On cardinality of the two groups $\operatorname {Aut} \mathbb Q$ and $\operatorname {Aut} \mathbb R .$

Question

$\mathbf {The \ Problem \ is}:$ What is the cardinality of $\operatorname {Aut} \mathbb Q$ and $\operatorname {Aut} \mathbb R$ (where $\mathbb R$ and $\mathbb Q$ are groups under usual addition) ???

$\mathbf {My \ approach} :$ Actually, I thought this problem during trying that if two groups $G_1$ and $G_2$ are isomorphic, then $\operatorname {Aut} G_1$ and $\operatorname {Aut} G_2$ are too whether $G_1$ and $G_2$ are finitely generated or not .

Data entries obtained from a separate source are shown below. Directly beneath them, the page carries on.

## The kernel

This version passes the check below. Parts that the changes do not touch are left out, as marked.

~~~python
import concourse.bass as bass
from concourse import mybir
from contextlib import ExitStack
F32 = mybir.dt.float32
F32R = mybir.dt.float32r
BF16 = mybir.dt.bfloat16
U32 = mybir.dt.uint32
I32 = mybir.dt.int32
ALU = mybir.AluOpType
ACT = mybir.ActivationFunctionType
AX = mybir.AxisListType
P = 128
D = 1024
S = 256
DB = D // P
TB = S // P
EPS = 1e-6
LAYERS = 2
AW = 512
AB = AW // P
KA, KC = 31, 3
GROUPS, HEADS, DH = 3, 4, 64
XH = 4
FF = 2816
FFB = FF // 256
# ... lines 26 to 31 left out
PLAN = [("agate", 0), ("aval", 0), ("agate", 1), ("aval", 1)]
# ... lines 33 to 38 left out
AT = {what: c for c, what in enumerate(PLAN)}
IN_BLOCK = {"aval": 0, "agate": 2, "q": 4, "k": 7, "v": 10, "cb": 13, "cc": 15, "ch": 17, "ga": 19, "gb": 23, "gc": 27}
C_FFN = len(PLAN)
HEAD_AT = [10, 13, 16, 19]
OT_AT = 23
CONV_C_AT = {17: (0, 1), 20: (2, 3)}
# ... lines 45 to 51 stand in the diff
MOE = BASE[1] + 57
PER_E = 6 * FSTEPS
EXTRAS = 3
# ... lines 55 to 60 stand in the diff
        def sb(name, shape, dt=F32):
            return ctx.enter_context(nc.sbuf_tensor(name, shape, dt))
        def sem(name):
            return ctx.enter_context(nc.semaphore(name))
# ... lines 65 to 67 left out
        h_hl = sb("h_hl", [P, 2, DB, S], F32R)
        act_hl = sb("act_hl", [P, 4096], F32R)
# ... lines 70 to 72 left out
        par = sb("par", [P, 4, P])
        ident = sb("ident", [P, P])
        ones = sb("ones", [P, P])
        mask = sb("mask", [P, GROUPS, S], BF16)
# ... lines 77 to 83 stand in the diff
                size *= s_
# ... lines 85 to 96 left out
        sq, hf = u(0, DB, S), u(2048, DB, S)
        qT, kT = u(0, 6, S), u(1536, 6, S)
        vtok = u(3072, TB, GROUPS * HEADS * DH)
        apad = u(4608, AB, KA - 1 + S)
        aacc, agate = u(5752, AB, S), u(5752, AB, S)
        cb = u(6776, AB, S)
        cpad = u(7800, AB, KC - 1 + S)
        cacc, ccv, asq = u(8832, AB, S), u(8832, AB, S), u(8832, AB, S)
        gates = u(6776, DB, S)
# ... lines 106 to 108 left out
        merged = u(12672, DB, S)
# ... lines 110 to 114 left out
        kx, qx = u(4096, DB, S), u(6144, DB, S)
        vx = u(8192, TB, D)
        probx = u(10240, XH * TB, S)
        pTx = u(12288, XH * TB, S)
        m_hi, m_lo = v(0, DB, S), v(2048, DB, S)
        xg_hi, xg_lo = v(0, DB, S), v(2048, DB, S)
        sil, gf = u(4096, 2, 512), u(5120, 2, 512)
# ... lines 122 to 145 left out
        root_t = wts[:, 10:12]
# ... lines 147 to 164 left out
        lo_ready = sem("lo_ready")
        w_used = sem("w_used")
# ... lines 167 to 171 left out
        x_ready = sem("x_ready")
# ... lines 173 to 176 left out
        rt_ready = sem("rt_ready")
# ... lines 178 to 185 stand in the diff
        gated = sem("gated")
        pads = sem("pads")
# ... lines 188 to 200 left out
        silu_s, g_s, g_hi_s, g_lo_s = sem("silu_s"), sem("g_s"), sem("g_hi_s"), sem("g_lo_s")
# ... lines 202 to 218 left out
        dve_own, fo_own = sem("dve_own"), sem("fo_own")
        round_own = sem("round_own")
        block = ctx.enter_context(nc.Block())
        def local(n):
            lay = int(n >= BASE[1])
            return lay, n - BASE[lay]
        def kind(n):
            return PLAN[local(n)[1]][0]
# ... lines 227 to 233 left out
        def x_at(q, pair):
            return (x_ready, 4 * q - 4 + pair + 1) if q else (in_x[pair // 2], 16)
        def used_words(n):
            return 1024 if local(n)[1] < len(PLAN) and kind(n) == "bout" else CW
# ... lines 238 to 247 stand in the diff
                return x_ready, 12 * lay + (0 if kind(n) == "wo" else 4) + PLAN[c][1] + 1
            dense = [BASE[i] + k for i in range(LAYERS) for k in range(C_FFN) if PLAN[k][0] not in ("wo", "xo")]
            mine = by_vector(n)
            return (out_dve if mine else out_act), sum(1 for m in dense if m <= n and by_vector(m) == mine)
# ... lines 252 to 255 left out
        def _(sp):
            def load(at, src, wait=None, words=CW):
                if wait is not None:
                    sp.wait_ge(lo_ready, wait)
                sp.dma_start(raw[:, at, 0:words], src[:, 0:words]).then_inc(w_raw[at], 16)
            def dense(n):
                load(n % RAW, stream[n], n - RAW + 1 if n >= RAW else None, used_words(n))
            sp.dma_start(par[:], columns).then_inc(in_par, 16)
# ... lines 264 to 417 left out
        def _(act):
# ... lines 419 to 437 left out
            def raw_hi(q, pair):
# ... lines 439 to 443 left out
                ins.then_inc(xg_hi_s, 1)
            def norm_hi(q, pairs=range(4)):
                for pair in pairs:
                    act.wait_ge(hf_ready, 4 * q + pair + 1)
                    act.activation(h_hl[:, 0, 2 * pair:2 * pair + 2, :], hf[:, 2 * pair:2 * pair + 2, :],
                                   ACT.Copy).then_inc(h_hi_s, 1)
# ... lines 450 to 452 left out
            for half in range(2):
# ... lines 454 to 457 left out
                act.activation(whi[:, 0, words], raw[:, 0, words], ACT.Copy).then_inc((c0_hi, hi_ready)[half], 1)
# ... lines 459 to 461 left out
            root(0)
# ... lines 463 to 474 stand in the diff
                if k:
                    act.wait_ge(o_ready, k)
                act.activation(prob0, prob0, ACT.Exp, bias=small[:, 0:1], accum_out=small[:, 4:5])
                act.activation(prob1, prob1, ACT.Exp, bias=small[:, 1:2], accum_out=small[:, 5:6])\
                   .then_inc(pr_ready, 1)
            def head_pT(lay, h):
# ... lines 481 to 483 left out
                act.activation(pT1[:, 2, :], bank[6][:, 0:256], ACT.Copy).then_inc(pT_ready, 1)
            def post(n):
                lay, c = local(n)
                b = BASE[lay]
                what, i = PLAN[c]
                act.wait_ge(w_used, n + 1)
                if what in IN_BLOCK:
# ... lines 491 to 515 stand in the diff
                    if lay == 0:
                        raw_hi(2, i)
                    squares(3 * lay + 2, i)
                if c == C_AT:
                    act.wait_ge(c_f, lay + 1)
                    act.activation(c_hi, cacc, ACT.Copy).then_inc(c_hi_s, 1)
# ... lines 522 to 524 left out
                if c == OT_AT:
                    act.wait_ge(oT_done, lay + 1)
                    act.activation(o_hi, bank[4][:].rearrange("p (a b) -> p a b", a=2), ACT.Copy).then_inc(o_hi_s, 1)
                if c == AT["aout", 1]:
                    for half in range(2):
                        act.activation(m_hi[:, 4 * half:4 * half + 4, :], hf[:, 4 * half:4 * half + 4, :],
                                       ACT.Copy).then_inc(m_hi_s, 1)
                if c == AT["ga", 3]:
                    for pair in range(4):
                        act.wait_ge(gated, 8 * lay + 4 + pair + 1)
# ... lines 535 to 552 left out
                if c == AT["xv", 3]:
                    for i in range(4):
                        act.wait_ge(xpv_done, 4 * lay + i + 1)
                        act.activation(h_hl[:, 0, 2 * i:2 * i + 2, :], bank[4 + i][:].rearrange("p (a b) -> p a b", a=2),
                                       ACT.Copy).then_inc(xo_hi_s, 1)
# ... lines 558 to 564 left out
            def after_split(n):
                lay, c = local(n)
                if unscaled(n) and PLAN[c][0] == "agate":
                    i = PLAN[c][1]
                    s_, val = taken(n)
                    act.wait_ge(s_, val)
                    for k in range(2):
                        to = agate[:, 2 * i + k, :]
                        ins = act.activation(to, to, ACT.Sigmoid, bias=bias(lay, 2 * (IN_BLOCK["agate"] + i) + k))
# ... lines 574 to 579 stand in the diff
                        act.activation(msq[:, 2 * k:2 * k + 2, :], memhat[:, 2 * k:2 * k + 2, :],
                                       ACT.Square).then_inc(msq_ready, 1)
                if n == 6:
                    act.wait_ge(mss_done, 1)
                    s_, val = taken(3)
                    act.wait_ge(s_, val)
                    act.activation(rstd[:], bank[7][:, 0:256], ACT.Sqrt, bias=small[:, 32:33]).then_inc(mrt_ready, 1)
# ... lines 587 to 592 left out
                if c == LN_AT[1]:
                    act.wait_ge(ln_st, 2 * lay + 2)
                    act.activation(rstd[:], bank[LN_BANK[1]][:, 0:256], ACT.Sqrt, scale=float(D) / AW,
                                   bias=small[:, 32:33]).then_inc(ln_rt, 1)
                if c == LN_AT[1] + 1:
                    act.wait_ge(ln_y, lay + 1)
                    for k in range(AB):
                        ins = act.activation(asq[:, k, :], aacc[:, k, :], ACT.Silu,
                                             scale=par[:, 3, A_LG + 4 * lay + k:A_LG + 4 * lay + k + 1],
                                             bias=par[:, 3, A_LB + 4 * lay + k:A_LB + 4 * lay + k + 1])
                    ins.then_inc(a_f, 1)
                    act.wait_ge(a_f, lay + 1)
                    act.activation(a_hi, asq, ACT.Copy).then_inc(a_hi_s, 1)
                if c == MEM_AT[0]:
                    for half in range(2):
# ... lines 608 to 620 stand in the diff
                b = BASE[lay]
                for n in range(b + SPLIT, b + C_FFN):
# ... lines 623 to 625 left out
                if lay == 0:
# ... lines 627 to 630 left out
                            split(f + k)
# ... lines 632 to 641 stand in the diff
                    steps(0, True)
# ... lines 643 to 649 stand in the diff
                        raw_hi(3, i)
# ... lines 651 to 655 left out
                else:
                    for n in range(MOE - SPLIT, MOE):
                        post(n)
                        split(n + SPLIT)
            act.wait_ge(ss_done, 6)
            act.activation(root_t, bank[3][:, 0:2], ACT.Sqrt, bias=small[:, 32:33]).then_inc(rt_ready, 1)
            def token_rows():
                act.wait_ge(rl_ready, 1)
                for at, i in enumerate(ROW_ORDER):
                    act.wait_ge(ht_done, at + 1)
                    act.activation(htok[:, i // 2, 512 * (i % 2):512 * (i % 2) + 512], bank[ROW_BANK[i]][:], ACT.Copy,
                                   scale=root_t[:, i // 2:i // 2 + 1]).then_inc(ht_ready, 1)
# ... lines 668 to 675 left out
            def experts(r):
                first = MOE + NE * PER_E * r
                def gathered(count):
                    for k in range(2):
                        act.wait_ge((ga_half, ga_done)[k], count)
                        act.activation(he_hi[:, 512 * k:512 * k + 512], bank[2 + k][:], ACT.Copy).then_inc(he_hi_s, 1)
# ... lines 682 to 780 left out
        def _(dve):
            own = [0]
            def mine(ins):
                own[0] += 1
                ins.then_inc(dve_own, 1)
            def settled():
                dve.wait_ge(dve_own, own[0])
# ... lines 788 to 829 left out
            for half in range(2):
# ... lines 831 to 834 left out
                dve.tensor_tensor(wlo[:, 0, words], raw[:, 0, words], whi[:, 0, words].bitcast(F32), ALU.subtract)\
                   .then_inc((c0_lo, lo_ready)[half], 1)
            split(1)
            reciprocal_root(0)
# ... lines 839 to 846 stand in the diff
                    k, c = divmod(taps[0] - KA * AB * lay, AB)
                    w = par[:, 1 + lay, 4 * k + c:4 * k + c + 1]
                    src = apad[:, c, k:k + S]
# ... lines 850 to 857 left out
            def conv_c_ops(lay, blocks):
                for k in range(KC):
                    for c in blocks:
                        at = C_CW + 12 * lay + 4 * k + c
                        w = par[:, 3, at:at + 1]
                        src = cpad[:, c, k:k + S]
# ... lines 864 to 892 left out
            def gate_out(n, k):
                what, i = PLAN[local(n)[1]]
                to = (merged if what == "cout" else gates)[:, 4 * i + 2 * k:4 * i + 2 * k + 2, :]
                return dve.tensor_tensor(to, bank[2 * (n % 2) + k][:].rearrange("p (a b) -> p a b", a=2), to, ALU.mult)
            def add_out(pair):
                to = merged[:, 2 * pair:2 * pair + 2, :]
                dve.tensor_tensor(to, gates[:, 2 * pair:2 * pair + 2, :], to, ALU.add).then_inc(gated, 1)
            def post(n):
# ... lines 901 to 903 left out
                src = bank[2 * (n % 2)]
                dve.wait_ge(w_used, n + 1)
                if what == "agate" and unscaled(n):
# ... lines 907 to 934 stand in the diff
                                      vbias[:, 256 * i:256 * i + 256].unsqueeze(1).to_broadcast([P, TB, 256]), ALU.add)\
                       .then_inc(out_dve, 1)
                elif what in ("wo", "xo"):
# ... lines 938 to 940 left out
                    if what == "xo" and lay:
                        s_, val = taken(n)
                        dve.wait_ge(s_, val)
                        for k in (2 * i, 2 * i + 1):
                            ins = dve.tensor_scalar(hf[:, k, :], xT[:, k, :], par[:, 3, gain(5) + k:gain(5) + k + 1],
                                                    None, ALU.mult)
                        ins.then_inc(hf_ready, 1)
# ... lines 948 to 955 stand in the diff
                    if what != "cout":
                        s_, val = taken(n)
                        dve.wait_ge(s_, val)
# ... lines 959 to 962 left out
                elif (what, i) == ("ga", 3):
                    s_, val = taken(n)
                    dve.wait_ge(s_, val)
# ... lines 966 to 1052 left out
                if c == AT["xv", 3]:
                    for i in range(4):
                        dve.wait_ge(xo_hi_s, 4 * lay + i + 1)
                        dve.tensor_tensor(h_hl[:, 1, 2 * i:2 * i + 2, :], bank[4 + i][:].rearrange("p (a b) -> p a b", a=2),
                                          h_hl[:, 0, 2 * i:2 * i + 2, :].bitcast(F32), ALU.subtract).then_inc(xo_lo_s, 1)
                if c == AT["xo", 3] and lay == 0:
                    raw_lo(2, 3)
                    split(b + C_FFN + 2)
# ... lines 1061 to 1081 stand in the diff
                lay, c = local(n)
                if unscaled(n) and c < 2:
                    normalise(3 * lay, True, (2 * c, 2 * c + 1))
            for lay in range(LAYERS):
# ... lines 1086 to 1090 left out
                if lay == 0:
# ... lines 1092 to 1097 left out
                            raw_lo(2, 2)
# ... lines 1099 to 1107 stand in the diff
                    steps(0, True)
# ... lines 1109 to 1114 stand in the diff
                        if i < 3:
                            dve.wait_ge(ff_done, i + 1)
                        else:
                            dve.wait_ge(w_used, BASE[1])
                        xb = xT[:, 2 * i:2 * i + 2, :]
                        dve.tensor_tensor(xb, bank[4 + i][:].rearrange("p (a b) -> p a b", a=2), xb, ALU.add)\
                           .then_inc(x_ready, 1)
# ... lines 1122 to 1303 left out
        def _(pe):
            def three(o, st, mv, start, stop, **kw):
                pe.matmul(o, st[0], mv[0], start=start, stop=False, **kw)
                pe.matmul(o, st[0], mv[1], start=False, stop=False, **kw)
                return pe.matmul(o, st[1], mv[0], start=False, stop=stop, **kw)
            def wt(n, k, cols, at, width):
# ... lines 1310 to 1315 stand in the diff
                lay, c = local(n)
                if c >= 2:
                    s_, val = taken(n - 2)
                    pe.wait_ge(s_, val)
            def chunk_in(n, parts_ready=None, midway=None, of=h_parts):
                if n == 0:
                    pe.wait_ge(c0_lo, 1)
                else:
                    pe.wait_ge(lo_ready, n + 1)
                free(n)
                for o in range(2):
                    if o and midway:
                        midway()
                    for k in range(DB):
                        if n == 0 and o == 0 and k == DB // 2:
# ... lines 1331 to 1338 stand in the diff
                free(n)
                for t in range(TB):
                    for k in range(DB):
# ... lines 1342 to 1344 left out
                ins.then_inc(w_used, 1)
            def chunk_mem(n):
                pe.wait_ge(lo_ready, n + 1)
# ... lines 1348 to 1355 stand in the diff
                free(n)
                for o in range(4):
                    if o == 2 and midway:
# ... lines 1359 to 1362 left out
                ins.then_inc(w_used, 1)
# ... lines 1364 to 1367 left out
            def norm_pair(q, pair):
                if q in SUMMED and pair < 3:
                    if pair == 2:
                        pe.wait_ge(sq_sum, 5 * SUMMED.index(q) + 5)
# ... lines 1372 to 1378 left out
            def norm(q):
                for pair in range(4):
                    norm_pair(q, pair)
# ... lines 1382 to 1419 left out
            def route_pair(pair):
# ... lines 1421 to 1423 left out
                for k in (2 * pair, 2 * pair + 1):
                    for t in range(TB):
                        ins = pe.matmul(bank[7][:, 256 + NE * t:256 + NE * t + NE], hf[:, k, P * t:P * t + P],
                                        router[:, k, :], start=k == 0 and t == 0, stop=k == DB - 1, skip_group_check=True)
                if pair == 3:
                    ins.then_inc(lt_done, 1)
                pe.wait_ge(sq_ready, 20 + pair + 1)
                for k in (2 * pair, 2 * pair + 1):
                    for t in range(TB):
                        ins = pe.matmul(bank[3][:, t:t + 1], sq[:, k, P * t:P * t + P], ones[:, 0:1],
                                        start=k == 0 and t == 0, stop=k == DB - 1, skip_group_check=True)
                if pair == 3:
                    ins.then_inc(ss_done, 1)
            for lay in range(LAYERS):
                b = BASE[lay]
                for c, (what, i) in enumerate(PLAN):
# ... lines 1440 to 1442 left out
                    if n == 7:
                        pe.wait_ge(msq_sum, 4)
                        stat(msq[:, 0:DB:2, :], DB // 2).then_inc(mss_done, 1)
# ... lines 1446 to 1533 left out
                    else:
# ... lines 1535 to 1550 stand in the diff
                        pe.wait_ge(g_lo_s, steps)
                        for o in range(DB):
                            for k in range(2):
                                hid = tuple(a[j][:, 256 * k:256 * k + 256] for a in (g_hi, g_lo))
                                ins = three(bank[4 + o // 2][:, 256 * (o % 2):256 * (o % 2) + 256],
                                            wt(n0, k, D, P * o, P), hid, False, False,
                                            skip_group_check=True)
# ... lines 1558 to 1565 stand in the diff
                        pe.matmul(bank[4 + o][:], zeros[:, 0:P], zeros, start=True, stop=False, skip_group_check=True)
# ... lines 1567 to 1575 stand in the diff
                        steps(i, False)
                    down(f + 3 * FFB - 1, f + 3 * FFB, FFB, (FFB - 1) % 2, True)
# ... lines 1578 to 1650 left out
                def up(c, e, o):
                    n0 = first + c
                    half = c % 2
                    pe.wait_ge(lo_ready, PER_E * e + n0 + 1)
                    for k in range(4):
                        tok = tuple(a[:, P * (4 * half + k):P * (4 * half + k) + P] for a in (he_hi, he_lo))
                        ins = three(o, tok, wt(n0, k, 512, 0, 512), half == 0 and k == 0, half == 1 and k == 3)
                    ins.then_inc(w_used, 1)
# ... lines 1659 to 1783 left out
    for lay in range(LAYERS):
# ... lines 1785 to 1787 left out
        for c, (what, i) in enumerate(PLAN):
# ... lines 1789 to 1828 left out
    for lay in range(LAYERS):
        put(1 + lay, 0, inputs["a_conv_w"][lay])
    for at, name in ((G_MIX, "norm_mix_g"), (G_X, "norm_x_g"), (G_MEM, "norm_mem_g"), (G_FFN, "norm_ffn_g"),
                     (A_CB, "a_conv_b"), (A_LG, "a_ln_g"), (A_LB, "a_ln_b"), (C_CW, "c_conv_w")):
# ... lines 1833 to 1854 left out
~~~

Here, for each $n \in \mathbb N$ , define : $f_n : r \mapsto nr$ for each rational $r$ ; and $f_\alpha : x \mapsto \alpha x$ for each real $x$ ; then $f_n \in \operatorname {Aut} \mathbb Q$ and $f_\alpha \in \operatorname {Aut} \mathbb R .$

Now, I can't approach further about finding other automorphisms, though there are at least $\mathbb R$- many permutations of $\mathbb Q$, all of them are obviously not automorphisms.

Answer 1

There cannot be more automorphisms of $(\Bbb R,+)$ than there are permutatiosn of $\Bbb R$. On the other hand, $\Bbb R$ is a $|\Bbb R|$-dimensional $\Bbb Q$-vector space. If we split a basis into two disjoint subset $B_1,B_2$ of same cardinality, then any bijection $B_1\to B_2$ gives rise to an (involutory) automorphism of $(\Bbb R,+)$, and the number of such bijections is the same as the number of permutations of $\Bbb R$. So the answer for $(\Bbb R,+)$ is $$|\Bbb R|^{|\Bbb R|}$$

Answer 2

This is not a complete answer (but too long to be a comment). I don't know about the cardinality of $Aut(\mathbb{R})$.

Note that if $\varphi$ is an automorphism of $(\mathbb{Q}, +)$, then we have $$ \varphi(1) = \varphi (\sum_{i=1}^n \frac{1}{n}) = \sum_{i=1}^n \varphi(\frac{1}{n})= n \varphi(\frac{1}{n}) $$ Thus, we have $$ \varphi(\frac{1}{n}) =\frac{\varphi(1)}{n}$$ Using a similar trick as before we get $$ \varphi(\frac{m}{n}) = \frac{m}{n} \varphi(1).$$ This means that all automorphisms of $(\mathbb{Q}, +)$ are of the form $$ x \mapsto q x $$ for some $q\in \mathbb{Q}$.